Müzakerelere başkanlık eden diplomat Çarşamba günü yaptığı açıklamada, ülkelerin sınırlı ilerleme konusundaki hayal kırıklığını ifade etmek için sıraya girmesiyle müzakerecilerin plastik kirliliğini engelleyecek önemli bir anlaşmaya varmak için “önemli ölçüde” daha hızlı hareket etmeleri gerektiği konusunda uyardı.
Yaklaşık 200 ülke, her yıl çevreye yayılan milyonlarca ton plastik atıkla mücadele konusunda Pazar gününe kadar anlaşmaya varmak üzere Busan’da bulunuyor.
İki yıl süren görüşmelerin ardından Güney Kore şehrine geldiler ve bu da derin bölünmelere yol açtı.
Ekvadorlu diplomat Luis Vayas Valdivieso Çarşamba günü müzakerecilere hitaben yaptığı konuşmada, çalışmaların yeterince hızlı ilerlemediği konusunda uyardı.

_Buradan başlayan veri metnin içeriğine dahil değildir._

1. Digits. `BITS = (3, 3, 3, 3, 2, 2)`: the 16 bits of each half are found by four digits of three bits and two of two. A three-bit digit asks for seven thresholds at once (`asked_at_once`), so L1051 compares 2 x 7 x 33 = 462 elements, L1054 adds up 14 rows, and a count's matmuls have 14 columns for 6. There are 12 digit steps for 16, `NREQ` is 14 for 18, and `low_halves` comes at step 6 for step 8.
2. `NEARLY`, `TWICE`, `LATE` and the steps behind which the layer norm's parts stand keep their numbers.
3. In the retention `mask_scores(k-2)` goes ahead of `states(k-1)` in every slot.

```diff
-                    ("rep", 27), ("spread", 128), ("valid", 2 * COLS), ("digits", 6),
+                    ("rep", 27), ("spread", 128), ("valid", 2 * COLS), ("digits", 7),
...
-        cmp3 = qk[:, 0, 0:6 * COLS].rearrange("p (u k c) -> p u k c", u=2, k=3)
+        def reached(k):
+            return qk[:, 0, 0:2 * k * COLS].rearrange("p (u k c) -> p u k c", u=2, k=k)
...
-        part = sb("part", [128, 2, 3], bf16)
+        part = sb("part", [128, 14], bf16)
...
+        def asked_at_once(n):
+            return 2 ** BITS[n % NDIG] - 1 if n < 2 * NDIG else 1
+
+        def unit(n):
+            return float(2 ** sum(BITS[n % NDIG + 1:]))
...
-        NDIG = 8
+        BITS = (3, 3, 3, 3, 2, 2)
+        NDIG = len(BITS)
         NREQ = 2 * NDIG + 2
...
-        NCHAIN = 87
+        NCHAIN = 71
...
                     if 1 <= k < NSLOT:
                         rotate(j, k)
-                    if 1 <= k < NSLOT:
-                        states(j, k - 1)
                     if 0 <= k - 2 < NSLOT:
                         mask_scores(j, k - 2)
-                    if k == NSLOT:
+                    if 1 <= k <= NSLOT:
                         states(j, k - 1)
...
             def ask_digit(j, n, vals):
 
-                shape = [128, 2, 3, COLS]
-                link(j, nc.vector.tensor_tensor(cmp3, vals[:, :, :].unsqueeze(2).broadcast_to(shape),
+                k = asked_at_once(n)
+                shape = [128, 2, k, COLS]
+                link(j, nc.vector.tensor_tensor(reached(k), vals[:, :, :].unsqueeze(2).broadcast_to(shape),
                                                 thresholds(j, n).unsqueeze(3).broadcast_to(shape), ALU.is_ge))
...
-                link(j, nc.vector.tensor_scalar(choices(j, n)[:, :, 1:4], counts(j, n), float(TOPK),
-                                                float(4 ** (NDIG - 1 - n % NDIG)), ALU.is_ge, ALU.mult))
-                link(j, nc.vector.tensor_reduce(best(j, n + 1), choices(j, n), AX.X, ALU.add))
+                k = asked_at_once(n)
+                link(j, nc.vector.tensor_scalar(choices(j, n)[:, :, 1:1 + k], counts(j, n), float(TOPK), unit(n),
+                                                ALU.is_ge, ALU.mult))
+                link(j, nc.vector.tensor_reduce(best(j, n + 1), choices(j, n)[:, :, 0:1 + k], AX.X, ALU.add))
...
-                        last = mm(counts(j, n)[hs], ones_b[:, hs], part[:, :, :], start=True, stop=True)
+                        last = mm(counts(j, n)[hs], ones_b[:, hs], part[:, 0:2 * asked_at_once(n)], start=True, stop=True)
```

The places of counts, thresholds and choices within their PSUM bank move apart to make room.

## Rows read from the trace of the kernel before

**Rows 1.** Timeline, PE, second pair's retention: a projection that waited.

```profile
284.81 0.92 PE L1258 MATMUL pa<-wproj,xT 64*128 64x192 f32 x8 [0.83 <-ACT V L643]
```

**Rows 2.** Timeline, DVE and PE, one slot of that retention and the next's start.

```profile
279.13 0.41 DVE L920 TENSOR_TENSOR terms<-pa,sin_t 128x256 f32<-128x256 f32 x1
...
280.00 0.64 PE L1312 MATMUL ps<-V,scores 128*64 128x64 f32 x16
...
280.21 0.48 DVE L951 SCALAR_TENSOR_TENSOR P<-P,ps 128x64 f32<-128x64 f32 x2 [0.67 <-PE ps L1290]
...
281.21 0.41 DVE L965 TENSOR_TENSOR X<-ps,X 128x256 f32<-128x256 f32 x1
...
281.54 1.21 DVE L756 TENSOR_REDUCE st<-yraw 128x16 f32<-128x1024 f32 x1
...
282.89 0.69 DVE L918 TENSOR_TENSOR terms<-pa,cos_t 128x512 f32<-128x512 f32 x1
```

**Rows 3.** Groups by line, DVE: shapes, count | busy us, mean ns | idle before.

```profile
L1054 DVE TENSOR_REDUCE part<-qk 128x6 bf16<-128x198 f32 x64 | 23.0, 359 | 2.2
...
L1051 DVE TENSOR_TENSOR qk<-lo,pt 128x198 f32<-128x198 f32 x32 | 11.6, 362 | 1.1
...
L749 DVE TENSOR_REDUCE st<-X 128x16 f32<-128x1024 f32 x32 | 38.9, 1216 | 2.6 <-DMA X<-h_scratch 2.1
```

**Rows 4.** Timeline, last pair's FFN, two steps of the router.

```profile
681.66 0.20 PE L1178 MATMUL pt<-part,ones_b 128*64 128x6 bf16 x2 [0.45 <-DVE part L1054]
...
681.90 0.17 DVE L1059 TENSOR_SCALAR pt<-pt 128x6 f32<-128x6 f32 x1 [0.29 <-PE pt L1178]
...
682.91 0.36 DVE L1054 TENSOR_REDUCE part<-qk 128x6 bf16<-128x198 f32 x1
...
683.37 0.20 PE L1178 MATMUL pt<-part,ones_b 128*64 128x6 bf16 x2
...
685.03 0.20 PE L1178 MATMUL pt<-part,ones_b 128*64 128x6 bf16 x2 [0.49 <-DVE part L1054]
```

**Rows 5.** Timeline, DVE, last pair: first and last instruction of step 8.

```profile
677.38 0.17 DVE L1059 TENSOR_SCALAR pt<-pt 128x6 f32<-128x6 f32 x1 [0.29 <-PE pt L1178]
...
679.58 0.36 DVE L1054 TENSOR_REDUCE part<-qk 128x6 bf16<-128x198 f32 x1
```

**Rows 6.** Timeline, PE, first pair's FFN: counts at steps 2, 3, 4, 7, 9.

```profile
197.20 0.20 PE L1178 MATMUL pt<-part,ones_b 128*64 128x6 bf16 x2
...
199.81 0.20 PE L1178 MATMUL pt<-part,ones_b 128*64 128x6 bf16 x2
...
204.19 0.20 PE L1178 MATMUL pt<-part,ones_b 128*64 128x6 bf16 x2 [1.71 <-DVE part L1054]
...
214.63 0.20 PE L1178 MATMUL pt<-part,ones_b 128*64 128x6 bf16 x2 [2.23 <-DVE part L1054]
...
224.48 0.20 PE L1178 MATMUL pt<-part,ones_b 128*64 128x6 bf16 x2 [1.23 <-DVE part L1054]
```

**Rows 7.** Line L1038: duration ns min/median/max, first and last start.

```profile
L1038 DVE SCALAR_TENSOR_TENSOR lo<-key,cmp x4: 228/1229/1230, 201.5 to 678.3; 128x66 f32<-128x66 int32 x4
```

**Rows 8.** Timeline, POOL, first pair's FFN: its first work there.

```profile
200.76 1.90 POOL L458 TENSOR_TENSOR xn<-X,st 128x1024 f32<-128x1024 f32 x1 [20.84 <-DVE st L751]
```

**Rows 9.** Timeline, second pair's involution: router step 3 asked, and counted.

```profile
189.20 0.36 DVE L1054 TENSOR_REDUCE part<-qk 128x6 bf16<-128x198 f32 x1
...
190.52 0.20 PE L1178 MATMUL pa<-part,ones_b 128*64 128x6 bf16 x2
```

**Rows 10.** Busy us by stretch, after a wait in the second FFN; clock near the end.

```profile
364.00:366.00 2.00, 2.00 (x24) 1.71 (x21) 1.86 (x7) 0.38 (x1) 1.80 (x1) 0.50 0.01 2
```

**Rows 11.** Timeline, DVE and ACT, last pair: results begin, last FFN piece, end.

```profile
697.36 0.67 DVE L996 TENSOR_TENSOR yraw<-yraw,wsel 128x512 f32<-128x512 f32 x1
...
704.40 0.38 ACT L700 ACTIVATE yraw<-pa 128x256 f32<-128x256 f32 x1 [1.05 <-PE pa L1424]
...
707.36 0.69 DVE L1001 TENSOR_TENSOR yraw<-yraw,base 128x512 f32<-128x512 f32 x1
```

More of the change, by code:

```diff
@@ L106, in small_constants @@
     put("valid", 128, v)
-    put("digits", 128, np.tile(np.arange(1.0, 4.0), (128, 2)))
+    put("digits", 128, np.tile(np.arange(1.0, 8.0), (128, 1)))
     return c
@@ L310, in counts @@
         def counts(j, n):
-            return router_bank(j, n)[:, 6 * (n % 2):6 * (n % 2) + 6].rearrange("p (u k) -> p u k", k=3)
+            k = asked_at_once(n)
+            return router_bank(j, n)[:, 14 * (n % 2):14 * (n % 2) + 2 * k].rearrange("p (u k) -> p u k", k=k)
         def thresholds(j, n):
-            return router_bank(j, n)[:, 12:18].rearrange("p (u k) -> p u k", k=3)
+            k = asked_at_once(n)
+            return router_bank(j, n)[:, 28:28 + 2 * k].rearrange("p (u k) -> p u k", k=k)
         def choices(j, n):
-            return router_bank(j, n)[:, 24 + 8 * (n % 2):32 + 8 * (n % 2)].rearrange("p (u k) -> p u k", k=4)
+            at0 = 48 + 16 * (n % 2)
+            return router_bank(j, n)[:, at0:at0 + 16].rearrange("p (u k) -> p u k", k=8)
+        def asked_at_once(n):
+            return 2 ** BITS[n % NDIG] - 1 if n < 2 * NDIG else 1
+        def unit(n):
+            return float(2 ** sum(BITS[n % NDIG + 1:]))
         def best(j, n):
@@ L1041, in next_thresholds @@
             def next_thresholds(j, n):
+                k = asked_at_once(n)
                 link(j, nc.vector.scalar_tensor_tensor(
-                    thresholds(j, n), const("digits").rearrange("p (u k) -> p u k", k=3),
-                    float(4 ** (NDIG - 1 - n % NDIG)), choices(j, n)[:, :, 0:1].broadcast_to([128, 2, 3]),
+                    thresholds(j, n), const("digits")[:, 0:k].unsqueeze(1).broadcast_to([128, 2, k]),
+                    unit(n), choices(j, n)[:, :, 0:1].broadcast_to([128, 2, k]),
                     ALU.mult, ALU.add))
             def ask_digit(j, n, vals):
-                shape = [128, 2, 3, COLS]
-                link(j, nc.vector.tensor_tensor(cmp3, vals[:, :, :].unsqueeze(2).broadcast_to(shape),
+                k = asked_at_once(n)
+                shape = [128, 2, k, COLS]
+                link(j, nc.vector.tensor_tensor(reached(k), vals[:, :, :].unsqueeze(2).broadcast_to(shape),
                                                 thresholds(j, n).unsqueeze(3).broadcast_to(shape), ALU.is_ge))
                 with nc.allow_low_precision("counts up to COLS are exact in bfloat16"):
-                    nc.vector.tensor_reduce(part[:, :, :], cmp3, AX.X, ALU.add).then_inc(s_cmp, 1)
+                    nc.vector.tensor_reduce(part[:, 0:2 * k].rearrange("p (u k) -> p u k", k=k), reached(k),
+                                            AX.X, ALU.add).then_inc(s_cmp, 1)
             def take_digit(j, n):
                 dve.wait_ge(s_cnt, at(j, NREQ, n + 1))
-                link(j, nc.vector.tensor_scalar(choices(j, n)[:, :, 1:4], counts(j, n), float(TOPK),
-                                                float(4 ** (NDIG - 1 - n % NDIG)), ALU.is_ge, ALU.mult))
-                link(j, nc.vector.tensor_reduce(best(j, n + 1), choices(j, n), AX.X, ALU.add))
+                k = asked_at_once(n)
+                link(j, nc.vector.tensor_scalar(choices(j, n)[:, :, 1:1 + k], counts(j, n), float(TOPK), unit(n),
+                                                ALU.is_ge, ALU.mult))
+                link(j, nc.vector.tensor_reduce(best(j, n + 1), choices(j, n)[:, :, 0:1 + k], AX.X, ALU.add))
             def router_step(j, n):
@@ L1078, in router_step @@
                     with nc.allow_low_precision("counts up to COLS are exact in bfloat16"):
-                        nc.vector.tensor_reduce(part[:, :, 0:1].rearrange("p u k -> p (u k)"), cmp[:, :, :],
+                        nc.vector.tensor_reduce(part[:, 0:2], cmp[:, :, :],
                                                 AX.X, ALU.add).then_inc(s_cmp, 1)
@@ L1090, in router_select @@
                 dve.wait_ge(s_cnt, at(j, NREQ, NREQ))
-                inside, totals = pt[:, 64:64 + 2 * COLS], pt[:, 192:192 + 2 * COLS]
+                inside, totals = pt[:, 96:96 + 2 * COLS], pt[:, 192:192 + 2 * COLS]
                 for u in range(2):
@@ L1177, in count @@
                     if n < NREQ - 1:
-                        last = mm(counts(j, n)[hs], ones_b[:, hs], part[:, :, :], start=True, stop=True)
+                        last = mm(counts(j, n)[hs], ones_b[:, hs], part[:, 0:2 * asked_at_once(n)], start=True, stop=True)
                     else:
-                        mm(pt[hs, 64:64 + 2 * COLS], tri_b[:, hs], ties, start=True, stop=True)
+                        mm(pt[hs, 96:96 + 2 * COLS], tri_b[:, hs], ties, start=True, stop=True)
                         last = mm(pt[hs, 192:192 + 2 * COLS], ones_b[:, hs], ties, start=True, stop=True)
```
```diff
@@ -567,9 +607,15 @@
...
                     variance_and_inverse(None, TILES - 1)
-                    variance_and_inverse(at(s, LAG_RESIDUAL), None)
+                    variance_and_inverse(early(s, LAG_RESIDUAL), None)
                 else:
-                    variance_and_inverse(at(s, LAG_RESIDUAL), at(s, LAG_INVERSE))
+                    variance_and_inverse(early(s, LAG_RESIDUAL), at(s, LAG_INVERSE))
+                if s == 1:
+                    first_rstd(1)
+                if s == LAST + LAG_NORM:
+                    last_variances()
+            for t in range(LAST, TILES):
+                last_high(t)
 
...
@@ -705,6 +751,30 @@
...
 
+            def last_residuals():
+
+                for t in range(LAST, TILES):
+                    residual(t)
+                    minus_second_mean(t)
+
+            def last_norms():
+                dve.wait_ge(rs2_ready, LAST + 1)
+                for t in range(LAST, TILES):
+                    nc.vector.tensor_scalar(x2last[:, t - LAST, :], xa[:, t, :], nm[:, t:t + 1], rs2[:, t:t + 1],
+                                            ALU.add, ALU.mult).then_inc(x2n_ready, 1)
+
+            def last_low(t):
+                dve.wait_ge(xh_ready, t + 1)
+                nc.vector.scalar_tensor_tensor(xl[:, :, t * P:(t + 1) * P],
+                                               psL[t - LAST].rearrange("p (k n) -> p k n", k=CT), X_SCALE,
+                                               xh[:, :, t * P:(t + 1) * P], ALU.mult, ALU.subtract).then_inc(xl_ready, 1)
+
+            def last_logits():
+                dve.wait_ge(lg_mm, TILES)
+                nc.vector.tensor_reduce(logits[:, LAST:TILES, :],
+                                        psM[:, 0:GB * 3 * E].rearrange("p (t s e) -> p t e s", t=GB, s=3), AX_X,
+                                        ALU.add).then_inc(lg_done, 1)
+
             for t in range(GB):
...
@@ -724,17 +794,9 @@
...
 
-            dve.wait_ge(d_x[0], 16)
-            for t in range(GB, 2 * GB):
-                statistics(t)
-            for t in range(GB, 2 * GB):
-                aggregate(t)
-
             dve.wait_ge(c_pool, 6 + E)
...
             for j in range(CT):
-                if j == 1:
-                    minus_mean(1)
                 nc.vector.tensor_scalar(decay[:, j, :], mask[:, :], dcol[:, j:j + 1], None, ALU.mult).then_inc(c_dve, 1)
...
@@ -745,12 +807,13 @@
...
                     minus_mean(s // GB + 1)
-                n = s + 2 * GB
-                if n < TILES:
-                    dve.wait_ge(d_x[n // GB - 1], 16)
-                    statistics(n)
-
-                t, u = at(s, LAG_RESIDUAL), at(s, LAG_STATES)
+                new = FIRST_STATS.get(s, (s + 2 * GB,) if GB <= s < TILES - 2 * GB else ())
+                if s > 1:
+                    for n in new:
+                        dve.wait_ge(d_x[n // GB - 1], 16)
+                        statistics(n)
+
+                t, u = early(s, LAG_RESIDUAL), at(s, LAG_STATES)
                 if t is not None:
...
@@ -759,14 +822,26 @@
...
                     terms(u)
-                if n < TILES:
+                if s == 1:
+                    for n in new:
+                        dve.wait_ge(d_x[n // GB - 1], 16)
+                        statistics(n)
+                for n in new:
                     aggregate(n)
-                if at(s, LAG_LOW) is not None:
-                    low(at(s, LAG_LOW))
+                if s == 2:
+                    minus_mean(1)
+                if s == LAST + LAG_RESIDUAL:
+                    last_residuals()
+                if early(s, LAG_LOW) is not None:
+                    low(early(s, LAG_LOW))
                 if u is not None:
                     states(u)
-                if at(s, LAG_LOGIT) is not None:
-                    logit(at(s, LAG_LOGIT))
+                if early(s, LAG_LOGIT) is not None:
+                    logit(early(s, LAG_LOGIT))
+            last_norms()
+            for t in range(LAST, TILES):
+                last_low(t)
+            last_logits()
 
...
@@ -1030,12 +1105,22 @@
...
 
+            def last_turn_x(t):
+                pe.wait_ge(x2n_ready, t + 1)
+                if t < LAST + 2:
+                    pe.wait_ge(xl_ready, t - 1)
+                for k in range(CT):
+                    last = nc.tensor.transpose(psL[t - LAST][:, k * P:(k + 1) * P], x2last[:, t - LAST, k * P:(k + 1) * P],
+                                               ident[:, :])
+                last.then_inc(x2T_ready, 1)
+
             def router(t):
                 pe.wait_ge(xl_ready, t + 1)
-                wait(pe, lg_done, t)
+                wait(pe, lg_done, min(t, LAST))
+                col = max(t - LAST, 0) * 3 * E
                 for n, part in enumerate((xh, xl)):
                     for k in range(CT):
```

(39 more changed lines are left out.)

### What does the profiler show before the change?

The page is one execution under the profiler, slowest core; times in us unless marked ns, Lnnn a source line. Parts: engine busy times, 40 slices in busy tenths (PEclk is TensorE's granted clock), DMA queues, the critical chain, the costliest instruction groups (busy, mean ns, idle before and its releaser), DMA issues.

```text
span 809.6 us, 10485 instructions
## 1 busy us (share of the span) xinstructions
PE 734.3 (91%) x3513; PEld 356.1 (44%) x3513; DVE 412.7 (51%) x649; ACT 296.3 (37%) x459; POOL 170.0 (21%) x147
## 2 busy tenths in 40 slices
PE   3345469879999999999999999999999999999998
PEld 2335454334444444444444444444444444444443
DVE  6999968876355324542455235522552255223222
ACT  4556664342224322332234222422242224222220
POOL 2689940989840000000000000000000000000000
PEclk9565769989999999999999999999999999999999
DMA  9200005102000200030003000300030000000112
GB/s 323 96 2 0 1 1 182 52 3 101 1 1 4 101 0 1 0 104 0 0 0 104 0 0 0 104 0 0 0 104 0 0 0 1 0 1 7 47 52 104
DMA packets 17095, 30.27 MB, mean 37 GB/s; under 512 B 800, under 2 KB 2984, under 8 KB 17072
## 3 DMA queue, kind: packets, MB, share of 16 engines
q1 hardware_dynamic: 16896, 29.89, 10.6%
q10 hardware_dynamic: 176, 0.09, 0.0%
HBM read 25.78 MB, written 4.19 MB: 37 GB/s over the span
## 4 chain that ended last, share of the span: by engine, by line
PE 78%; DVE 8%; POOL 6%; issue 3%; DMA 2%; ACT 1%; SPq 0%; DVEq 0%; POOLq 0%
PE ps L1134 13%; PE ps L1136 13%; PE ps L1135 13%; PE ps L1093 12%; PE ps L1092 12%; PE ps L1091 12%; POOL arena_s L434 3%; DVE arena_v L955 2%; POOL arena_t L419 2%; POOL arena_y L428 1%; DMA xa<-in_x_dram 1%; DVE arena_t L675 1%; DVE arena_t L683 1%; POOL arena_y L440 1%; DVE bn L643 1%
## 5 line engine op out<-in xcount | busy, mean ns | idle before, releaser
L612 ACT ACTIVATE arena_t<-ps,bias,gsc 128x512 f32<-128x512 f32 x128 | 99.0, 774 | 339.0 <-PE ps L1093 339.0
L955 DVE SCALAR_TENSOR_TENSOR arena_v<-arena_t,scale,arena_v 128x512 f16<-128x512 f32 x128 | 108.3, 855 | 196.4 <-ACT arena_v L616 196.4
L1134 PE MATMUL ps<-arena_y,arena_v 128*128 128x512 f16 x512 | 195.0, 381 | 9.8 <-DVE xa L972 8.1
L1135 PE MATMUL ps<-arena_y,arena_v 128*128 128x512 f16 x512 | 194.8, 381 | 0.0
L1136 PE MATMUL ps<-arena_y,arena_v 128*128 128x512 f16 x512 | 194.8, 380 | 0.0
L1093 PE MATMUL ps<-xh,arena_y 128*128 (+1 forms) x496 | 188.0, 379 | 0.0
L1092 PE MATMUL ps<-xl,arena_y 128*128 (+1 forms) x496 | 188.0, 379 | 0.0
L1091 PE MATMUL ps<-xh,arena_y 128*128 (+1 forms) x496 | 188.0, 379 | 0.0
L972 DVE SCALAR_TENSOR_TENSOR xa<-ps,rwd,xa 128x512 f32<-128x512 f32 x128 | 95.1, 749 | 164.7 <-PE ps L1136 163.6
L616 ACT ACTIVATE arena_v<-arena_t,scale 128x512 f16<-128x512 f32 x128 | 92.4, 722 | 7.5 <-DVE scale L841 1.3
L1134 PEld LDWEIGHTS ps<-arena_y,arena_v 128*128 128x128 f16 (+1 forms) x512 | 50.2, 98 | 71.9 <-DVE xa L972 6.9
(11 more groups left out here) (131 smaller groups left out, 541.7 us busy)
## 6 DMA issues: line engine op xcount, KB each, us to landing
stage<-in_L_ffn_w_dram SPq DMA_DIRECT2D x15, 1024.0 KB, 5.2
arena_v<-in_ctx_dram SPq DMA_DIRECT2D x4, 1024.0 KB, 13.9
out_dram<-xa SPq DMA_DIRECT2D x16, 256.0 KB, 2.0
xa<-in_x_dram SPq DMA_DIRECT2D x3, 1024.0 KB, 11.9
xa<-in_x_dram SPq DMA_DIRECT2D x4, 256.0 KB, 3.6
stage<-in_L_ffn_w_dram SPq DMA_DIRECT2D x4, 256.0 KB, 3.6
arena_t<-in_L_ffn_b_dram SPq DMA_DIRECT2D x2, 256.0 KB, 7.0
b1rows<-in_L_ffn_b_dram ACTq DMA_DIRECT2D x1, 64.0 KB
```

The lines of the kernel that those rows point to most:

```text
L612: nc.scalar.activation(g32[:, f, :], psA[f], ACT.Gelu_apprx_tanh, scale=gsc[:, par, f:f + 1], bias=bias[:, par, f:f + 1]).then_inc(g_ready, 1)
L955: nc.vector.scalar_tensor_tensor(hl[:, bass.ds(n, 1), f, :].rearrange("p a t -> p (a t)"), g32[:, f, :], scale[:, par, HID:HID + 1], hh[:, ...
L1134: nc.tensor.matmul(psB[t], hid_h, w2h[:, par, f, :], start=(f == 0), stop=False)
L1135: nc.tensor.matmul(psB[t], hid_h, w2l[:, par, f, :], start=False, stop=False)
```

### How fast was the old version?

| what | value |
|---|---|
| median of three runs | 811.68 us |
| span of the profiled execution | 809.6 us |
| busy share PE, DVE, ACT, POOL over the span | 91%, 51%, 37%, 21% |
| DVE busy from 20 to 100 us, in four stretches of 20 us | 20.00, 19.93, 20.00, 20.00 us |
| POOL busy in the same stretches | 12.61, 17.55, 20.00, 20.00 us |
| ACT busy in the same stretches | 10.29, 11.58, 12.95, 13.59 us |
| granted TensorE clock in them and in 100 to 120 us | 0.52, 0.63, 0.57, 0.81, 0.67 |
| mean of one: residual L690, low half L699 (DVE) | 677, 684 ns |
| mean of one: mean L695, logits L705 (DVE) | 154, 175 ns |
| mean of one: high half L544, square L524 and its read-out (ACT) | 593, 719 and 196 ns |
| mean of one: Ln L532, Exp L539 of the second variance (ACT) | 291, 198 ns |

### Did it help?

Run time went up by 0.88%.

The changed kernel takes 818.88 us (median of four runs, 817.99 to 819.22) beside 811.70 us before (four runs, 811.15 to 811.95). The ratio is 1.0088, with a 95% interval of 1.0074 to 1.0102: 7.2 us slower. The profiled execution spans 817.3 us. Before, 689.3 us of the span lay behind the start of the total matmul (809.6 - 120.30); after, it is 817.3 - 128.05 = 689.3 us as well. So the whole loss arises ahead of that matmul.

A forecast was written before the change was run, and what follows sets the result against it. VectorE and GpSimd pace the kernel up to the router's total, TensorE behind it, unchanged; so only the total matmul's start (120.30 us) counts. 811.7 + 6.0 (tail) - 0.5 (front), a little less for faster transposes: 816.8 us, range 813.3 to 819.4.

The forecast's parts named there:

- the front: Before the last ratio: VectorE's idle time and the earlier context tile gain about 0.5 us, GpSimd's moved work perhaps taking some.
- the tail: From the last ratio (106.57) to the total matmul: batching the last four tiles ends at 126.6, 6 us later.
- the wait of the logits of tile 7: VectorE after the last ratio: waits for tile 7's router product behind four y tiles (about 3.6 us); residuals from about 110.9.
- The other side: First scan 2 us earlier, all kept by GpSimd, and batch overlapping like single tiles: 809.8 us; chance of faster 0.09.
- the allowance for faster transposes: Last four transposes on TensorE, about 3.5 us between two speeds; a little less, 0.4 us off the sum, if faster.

“Size karşı dürüst olmalıyım, ilerleme çok yavaştı. Çalışmalarımızı önemli ölçüde hızlandırmamız gerekiyor.” dedi.
“Çabalarımızı hızlandırmalıyız.”
Çağrısını Fiji, Panama, Norveç ve Kolombiya gibi ülkelerden bir dizi hüsrana uğramış konuşma izledi.
Panama’nın iklim değişikliği özel temsilcisi Juan Carlos Monterrey Gomez, “Burada semantik ve prosedürler üzerinde tartışırken kriz kötüleşiyor” diye uyardı.
“Buradayız çünkü sağlıklı kadınların plasentalarında mikroplastikler bulundu… Kelimenin tam anlamıyla, ilk nefesini almadan önce hayatına kirli başlayan bir nesil yetiştiriyoruz.”
Müzakerecileri, yüksek sesle alkış alan sözlerinde “gerçeğin etrafında ayak uydurmak, hırsdan kaçınmak ve harekete geçmeyi gerektiren aciliyeti görmezden gelmekle” suçladı.
Diğer temsilciler, bazı katılımcıları iyi niyetle meşgul olmamakla ve müzakereleri aktif olarak sürdürmekle suçladılar.
Ülkeleri doğrudan isimlendirmediler, ancak anonimlik şartıyla konuşan diplomatlar defalarca Rusya, Suudi Arabistan ve İran’ın dava açtığını ve uzlaşmaya çok az istekli olduklarını söylediler.
Üç ülke de karşılık vermek için söz aldı.
İranlı Mesut Rezvanyan Rahaghi, “Samimiyiz, dürüstüz ve işbirliğine hazırız” dedi.
“Ancak müzakereleri kirli taktiklerle engellediğimiz için suçlanmak istemiyoruz.”
Bu arada Rusya temsilcisi Dmitry Kornilov “kabul edilemez” suçlamaları patlattı ve delegeleri taslak tartışmaların en tartışmalı kısımlarını terk etmeleri konusunda uyardı.
“Bu konuda ciddiysek, o zaman tüm delegasyonlar için kabul edilebilir hükümlere konsantre olmalıyız” dedi.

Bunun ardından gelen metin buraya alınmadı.